Tablo 11 göstermektedir ki araştırmaya katılan sosyal çalışmacıların toplamda en az katıldığı ifadeler sırasıyla “Sosyal Çalışmacılığı Sadece Gelir Getirici Bir Kaynak Olarak Görüyorum.” (X=1.980), “Kurumda Benzer Vakaları Çalışmaktan Bıktığımı Hissediyorum.” (X=2.190) maddeleridir. Anlamsızlık boyutunun bu ifadeleri Elma (2003)’ın çalışmasında öğretmenlerin en az katıldığı ifadeler araasında mesleklerini sadece gelir getirici kaynak olarak görmeleri yer almaktadır. Araştırmanın bu bulgusu özellikle insani hizmet alanına giren sosyal çalışmacılar ve öğretmenlerin işlerini gelir

151

getirici kaynak olarak algılamamaları hizmet alıcılar ve hizmet alıcılara etkin bir hizmetin sunulması açısından önemlidir.

Araştırmaya katılan sosyal çalışmacıların nadiren düzeyinde de olsa en fazla katıldıkları ifadeler “Kurumda Müracaatçılara Yapılan Mesleki Müdahalelerin Müracaatçının Sorununu Çözmediğini Düşünüyorum.” (X=2.380), “Mesleki Müdahalelerin Anlamsız Bir Çaba Olduğunu Düşünüyorum.” (X=2.360) maddeleridir.

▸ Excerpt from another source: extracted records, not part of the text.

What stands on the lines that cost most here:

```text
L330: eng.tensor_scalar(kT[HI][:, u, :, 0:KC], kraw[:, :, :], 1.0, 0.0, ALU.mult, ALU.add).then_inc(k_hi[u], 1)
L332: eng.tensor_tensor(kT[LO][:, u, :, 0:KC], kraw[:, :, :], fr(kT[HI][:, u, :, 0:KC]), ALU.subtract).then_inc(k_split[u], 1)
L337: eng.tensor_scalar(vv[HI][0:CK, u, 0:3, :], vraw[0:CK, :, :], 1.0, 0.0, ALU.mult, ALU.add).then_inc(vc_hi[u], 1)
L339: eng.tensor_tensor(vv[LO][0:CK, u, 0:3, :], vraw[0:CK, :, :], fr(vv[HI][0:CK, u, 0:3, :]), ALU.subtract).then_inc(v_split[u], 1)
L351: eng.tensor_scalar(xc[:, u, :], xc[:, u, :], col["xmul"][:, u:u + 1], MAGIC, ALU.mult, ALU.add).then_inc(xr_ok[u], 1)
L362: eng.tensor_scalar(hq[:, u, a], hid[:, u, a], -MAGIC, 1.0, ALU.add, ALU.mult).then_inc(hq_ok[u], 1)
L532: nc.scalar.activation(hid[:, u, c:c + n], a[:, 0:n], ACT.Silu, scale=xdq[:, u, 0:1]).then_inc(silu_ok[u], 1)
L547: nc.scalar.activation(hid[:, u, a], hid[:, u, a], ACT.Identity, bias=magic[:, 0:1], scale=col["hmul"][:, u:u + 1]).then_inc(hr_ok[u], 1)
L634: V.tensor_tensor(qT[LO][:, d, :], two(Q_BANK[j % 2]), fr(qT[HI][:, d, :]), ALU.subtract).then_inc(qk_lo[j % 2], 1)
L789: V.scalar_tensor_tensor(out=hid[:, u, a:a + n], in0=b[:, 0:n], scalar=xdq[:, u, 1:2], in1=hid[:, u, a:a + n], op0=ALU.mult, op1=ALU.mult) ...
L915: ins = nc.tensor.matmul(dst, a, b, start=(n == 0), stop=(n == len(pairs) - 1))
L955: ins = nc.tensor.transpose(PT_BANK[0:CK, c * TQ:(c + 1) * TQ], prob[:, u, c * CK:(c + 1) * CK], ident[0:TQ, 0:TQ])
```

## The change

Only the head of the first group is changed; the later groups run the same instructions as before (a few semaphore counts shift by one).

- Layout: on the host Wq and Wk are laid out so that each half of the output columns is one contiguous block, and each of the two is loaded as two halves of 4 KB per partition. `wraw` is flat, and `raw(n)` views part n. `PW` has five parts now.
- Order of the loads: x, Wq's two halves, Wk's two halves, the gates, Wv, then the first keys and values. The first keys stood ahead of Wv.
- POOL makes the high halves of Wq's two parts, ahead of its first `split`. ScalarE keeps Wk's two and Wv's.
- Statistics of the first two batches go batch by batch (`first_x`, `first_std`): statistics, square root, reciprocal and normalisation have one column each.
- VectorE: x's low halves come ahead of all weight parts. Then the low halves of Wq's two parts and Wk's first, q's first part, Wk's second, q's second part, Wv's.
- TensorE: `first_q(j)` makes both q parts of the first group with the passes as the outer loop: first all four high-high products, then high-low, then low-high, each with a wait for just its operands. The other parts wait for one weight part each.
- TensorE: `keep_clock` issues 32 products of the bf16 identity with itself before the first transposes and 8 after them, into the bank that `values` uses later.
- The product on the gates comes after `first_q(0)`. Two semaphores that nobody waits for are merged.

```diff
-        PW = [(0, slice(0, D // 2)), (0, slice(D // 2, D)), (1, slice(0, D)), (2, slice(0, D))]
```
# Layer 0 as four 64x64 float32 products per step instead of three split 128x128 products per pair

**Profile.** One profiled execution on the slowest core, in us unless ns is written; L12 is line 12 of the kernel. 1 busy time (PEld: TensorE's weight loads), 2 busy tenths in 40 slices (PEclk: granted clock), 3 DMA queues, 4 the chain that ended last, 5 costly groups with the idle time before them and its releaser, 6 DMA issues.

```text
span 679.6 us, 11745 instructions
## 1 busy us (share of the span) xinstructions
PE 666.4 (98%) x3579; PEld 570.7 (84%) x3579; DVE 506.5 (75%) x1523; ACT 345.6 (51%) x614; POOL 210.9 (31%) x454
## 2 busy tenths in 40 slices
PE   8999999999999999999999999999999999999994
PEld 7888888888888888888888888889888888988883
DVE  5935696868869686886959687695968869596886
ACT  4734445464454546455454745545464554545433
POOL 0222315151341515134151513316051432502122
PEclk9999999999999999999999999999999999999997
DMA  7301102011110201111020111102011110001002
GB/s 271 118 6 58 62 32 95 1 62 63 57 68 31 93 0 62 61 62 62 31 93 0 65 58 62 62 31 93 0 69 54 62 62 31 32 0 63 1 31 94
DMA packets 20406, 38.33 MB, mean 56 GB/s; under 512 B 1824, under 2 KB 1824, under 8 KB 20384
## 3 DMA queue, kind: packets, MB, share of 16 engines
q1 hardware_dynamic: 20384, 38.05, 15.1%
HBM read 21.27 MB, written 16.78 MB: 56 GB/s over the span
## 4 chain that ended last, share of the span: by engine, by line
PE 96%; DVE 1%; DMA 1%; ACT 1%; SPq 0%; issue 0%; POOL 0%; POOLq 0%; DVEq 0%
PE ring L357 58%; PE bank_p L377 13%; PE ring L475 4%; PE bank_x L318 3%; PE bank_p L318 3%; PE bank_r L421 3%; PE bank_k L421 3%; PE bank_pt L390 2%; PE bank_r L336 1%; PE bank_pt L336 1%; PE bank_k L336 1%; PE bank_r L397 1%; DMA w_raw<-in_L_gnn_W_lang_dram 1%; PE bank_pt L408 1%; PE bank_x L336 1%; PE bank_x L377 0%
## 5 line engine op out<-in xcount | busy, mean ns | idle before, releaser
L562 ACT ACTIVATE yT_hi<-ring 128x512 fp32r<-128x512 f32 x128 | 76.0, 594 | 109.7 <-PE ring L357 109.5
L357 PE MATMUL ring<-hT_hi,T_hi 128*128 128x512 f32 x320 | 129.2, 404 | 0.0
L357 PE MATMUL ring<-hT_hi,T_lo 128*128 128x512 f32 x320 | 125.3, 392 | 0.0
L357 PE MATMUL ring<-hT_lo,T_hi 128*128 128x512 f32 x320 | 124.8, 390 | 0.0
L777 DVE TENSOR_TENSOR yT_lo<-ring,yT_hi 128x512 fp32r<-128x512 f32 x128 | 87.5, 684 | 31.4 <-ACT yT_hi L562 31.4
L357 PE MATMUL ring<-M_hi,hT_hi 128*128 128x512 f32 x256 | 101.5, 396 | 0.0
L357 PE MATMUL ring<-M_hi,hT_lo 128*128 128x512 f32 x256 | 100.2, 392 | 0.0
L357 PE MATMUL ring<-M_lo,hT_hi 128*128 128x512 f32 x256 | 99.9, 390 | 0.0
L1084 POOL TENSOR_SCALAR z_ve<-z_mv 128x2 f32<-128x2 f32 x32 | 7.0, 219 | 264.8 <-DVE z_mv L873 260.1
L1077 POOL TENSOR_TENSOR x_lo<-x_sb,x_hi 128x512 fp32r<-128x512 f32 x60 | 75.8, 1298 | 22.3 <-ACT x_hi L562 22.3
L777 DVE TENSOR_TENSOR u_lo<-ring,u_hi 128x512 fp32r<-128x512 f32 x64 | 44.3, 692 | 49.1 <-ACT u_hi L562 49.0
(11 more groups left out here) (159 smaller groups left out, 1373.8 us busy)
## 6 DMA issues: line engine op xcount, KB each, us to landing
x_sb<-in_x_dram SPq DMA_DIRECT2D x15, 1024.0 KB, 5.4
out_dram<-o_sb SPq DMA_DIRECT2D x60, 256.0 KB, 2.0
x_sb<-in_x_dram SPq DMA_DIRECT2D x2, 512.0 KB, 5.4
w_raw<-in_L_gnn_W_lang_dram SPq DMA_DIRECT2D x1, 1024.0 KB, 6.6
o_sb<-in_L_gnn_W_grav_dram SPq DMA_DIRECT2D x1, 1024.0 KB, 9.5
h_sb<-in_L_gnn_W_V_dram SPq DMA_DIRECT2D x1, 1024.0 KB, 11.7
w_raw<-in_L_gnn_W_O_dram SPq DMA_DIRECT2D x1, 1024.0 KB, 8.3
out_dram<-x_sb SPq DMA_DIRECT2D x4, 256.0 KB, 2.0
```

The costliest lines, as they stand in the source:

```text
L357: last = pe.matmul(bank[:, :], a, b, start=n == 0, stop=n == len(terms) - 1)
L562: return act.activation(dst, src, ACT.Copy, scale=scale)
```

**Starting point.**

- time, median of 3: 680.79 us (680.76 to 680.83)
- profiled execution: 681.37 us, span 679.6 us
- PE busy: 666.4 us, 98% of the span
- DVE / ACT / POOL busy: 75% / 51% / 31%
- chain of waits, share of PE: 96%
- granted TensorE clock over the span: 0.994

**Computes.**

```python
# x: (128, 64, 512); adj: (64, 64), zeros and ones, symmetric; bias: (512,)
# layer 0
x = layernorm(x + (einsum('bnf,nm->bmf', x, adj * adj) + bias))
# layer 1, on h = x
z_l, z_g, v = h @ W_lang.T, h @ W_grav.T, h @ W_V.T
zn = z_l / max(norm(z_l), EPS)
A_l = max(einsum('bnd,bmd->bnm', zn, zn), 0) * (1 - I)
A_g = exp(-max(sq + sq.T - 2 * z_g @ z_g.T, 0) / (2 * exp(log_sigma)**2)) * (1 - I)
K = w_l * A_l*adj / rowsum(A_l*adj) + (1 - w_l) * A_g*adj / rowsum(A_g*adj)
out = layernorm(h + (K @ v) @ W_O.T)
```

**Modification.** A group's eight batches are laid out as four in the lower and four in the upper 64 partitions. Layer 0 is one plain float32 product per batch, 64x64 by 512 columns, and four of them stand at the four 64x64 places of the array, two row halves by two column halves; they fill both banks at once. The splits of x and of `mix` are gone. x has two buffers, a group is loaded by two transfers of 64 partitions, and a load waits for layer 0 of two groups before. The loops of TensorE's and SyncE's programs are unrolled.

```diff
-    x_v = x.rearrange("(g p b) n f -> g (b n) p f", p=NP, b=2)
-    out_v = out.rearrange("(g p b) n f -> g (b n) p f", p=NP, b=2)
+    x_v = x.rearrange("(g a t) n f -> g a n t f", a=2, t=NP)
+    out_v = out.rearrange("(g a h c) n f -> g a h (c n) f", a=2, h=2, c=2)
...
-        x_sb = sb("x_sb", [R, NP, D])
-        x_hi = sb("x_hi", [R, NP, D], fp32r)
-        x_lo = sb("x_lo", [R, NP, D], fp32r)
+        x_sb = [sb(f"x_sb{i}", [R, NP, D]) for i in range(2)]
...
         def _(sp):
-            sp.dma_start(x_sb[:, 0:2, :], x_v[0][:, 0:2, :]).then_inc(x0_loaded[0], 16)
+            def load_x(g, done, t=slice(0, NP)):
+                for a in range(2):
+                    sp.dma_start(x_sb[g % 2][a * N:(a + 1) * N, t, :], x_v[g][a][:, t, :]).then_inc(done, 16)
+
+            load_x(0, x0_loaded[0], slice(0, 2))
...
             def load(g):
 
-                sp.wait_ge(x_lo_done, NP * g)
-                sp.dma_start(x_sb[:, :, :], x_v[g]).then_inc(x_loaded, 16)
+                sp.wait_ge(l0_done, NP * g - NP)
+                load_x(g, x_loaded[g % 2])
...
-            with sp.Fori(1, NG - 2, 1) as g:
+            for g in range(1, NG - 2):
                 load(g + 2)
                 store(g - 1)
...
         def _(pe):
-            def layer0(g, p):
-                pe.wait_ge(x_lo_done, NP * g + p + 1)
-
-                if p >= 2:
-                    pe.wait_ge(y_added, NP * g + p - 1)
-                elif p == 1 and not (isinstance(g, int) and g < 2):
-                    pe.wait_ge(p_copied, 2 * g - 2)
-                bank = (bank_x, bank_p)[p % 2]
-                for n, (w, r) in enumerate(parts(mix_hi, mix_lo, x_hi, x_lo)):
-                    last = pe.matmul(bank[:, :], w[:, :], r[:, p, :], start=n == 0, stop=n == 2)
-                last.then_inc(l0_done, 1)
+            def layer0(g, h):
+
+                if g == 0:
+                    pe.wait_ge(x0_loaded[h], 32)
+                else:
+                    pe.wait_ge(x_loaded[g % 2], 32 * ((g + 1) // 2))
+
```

Bu sonuçlar insani hizmet alanına giren sosyal çalışmacılar ve öğretmenlerin işlerini gelir getirici bir kaynak olarak görmemeleri işlerini anlamlı gördüklerinin bir göstergesi niteliğindedir. Çünkü işlerinde anlamsızlık duygusu yaşayan çalışanlar işlerini dışsal ödüller için yaparlarken (Agarwal, 1993) işleri ile araçsal bir bağlılık kurarlar (Cotgrove, 1972) ve işlerine yönelik daha az çaba gösterirler (Tummers ve Dulk, 2013). Ayrıca anlamsızlık duygusu çalışanların işlerinde düşük işçel iş motivasyona sahip olduklarını göstermektedir (Sarros vd., 2002). Katılımcılar nadiren düzeyinde de olsa kurumda müracaatçılara yapılan katkının, mesleki müdahalelerin müracaatçıların sorunlarını çözmediğini düşünmektedirler. Bunun sebebinin özelikle sosyal hizmetin önemli bir sorunu olarak tanımlanan kaynaklardan yoksunluk olduğu belirtilebilir (bkn.Cranwell-Ward ve Abbey, 2005; Lloyd vd., 2005; Storey ve Billingham, 2001; Kim ve Stoner, 2008; Collins, 2008). Sosyal çalışmacılar ile yapılan yüzyüze görüşmelerde özellikle kaynakların yetersizliği yeterli hizmetin verilmesini etkilediği vurgulanmıştır. Ancak belirtilebilir ki genel olarak sosyal çalışmacılar işlerine yönelik olumlu duygular içeresindedirler ve işlerini anlamlı bulmaktadırlar. Aynı zamanda işi anlamlı bulmanın bir sonucu olarak sosyal çalışmacıların işlerinin müracaatçılar ve toplumsal açıdan öneminin ve değerinin farkında oldukları şeklinde yorumlanabilir.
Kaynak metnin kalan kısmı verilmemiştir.